## INPUT DATA

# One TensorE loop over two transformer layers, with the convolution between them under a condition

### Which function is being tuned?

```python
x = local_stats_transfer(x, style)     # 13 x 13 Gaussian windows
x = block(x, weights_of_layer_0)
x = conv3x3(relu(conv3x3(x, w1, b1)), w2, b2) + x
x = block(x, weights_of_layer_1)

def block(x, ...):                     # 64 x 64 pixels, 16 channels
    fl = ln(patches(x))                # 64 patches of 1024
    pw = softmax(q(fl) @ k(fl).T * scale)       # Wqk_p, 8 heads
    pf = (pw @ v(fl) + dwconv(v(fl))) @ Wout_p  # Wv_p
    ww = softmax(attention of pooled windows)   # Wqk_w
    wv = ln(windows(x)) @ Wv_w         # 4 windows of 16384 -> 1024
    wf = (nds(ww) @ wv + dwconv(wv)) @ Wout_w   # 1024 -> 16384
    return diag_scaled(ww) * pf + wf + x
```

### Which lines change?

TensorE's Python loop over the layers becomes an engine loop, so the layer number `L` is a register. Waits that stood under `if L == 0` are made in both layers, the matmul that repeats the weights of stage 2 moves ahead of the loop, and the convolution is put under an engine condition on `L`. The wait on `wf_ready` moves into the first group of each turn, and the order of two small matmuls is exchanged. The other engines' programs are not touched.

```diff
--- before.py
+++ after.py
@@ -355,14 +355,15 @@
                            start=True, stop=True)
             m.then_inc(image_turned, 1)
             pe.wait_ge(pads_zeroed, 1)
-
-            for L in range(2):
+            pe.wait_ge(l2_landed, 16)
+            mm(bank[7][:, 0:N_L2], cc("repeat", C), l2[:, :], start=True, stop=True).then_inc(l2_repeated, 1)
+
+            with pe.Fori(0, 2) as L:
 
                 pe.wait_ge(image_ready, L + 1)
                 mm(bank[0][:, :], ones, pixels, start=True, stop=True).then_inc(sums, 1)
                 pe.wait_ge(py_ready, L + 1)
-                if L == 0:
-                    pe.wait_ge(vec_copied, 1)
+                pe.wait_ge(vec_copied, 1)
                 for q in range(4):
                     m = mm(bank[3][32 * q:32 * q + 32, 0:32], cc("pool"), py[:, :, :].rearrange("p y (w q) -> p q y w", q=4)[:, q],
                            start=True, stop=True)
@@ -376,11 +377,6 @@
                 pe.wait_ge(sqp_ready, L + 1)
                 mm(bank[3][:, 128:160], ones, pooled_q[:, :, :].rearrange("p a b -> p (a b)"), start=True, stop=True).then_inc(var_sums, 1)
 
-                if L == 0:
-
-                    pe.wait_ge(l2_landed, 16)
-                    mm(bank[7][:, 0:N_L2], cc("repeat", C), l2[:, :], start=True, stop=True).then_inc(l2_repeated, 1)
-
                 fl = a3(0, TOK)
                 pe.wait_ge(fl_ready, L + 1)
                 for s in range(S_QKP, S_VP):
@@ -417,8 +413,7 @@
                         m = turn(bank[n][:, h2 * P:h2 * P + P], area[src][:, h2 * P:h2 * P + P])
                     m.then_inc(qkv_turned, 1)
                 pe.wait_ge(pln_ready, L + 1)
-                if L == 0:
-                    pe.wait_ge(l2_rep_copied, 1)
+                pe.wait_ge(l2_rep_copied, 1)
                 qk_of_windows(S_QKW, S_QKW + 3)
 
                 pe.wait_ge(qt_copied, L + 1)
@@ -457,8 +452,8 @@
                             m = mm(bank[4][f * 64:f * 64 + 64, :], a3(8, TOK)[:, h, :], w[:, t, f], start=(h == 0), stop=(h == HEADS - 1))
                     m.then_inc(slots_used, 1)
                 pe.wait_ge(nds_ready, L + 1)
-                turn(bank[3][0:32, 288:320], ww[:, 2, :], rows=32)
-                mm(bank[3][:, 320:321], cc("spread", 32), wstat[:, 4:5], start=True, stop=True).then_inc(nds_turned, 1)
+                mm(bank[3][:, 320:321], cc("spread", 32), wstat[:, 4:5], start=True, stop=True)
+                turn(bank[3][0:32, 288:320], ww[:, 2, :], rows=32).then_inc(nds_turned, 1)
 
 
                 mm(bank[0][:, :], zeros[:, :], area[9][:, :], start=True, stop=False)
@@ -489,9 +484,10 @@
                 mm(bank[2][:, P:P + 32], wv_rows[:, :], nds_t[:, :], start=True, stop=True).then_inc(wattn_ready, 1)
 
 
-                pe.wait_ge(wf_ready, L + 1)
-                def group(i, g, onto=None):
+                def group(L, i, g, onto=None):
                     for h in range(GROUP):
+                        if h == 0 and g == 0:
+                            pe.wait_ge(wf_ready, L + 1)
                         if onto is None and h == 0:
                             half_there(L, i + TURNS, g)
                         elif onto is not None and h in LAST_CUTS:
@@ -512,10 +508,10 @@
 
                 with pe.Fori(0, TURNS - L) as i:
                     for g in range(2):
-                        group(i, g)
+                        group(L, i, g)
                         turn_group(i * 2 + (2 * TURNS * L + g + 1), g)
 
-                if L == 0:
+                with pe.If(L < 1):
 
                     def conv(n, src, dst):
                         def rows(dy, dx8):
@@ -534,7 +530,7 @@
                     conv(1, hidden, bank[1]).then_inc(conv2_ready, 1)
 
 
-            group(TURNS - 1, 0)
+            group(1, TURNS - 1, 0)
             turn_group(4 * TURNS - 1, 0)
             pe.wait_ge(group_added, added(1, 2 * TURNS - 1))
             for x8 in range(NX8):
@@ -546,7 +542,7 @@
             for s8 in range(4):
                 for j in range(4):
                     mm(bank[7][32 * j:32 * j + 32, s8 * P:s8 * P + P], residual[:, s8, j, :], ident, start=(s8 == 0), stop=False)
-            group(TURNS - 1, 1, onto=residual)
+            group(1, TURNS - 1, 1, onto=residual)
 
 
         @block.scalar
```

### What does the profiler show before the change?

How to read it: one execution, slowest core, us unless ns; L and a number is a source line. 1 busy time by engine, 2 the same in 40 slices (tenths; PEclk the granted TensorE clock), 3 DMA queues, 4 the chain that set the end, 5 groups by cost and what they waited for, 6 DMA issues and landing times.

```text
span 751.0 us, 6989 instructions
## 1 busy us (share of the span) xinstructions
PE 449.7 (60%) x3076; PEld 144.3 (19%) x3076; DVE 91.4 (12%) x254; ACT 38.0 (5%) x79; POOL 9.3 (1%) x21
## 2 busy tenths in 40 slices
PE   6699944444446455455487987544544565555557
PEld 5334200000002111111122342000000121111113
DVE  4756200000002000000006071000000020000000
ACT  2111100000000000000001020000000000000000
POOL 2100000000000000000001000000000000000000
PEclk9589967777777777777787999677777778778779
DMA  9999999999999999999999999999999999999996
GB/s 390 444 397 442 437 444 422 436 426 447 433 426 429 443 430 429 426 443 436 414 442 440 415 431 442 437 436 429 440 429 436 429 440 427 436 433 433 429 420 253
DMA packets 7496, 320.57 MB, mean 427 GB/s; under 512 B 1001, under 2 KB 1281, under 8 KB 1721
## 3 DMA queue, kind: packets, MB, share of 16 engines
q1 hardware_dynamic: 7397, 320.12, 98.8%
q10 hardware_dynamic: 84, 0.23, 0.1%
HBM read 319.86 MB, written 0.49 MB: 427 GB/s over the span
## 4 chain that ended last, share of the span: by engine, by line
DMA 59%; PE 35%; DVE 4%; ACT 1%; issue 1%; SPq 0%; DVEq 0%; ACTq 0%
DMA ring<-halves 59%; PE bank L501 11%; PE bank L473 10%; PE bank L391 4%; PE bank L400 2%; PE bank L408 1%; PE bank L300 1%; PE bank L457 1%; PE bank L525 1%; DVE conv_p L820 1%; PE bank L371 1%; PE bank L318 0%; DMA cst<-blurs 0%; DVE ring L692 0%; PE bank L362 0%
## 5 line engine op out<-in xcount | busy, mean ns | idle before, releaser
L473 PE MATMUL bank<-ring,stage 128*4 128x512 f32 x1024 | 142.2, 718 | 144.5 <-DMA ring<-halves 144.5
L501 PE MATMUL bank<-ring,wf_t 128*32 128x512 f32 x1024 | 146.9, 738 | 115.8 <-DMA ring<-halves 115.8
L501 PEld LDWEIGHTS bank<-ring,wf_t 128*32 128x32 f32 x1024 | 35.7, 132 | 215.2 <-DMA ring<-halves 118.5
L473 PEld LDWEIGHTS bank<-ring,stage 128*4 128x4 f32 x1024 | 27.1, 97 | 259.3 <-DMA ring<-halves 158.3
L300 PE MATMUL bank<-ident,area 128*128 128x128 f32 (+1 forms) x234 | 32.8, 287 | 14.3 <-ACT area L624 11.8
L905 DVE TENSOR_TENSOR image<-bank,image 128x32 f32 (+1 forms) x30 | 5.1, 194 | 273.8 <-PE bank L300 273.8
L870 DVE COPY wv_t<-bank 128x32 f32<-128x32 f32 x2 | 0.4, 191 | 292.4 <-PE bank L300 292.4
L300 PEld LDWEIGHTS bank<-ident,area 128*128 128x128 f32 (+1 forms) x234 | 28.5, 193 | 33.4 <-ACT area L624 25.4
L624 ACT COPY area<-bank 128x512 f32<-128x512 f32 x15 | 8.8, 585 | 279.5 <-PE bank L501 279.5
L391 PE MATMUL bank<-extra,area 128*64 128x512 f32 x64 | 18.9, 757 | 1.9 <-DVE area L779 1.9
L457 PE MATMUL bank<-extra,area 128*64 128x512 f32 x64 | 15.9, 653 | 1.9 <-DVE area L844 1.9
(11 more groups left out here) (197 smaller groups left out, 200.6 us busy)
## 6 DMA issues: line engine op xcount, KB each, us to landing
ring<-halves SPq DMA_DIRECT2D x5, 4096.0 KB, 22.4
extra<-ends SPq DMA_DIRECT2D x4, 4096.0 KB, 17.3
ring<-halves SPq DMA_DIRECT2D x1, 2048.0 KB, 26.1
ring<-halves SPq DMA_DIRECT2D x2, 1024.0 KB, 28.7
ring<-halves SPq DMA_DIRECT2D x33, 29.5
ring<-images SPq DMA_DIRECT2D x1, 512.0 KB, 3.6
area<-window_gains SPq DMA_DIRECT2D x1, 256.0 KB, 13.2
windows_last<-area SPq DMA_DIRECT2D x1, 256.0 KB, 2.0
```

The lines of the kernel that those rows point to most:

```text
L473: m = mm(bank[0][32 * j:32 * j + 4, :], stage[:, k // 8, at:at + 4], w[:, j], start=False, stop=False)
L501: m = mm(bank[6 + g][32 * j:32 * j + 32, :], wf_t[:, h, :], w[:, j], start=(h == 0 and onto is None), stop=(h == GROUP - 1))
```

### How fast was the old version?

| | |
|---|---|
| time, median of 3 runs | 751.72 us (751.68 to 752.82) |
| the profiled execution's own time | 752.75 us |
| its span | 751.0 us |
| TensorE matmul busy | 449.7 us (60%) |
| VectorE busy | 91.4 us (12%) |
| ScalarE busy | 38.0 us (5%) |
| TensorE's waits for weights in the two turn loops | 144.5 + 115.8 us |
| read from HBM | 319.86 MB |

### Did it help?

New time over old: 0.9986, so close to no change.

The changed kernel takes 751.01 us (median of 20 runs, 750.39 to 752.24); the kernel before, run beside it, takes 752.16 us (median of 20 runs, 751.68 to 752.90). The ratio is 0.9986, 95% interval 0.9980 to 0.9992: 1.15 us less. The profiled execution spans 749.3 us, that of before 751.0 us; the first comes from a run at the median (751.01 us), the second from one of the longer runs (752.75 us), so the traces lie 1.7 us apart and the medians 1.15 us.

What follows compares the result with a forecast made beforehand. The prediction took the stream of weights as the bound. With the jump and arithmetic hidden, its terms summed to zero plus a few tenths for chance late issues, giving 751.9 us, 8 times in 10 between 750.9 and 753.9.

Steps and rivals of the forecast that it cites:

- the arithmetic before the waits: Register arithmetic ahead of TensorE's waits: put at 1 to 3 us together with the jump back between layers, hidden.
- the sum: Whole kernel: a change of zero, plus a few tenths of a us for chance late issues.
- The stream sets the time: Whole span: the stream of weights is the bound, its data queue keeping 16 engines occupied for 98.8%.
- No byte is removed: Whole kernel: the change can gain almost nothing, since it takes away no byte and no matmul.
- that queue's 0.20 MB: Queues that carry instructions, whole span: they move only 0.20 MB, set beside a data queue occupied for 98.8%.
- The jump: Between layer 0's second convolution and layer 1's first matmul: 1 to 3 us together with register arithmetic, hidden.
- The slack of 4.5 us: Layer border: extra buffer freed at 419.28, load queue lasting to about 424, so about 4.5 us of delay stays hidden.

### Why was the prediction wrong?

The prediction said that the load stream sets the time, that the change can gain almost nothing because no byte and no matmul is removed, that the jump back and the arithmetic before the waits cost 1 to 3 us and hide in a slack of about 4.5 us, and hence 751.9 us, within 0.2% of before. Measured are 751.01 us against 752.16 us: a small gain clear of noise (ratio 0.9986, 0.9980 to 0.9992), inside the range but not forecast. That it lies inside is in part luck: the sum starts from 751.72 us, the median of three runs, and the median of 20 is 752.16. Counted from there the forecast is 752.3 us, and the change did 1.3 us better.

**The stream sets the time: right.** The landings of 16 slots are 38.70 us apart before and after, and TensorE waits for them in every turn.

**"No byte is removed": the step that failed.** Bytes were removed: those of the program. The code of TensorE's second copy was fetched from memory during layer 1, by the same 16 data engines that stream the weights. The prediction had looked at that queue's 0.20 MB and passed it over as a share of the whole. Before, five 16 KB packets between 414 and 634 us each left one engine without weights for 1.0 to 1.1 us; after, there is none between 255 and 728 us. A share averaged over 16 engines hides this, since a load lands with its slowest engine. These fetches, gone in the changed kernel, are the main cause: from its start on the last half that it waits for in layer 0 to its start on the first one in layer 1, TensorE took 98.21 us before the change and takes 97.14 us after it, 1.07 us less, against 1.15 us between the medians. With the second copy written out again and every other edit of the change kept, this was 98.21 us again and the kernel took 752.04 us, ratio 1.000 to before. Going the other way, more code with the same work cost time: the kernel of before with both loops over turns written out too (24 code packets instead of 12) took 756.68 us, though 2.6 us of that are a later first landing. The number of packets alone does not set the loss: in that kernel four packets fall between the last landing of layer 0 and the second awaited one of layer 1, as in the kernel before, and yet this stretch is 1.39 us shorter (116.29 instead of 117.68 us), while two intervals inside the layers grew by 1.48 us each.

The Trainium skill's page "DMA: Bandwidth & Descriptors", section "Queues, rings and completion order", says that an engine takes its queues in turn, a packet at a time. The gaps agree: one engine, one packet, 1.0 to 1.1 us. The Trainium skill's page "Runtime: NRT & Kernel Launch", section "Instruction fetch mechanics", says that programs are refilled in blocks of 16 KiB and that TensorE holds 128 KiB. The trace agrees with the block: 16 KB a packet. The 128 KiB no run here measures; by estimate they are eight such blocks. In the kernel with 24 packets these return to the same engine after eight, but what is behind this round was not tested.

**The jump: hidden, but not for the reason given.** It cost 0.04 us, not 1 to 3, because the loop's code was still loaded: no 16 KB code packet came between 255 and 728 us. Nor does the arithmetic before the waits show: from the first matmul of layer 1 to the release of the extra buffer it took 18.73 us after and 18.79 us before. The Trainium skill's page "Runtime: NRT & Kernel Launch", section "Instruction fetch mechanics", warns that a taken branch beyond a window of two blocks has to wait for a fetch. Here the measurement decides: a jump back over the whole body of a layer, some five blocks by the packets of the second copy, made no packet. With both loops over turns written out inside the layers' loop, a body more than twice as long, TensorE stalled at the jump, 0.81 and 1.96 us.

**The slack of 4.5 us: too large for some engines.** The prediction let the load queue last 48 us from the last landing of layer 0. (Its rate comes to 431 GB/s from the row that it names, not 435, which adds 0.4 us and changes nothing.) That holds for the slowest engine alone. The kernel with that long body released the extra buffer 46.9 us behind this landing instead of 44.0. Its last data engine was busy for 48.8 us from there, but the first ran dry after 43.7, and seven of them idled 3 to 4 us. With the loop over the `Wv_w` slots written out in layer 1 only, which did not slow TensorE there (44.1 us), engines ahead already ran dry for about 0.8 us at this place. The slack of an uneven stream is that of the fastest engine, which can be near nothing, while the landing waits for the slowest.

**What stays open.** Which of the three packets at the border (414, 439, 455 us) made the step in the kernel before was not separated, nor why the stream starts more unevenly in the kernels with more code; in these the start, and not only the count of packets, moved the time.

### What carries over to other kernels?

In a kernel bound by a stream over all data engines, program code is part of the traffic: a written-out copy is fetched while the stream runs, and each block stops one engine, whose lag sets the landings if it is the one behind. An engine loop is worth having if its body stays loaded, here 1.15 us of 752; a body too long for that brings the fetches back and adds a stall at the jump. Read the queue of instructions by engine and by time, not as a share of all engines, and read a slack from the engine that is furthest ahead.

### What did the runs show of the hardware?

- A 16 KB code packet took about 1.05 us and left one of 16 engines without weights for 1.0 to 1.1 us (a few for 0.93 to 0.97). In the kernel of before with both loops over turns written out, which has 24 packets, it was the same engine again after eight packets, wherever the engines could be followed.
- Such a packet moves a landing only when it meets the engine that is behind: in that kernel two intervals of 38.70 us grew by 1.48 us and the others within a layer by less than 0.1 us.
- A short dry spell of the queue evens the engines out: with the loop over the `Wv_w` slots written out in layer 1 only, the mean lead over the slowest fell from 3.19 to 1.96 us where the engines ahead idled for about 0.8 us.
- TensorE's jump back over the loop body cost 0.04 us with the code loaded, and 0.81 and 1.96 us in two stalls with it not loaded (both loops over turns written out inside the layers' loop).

## WHAT THIS TASK INVOLVES
What is the number of lines in the records that contain "profiled"? Give that number only.

## EXERCISE OUTPUT
2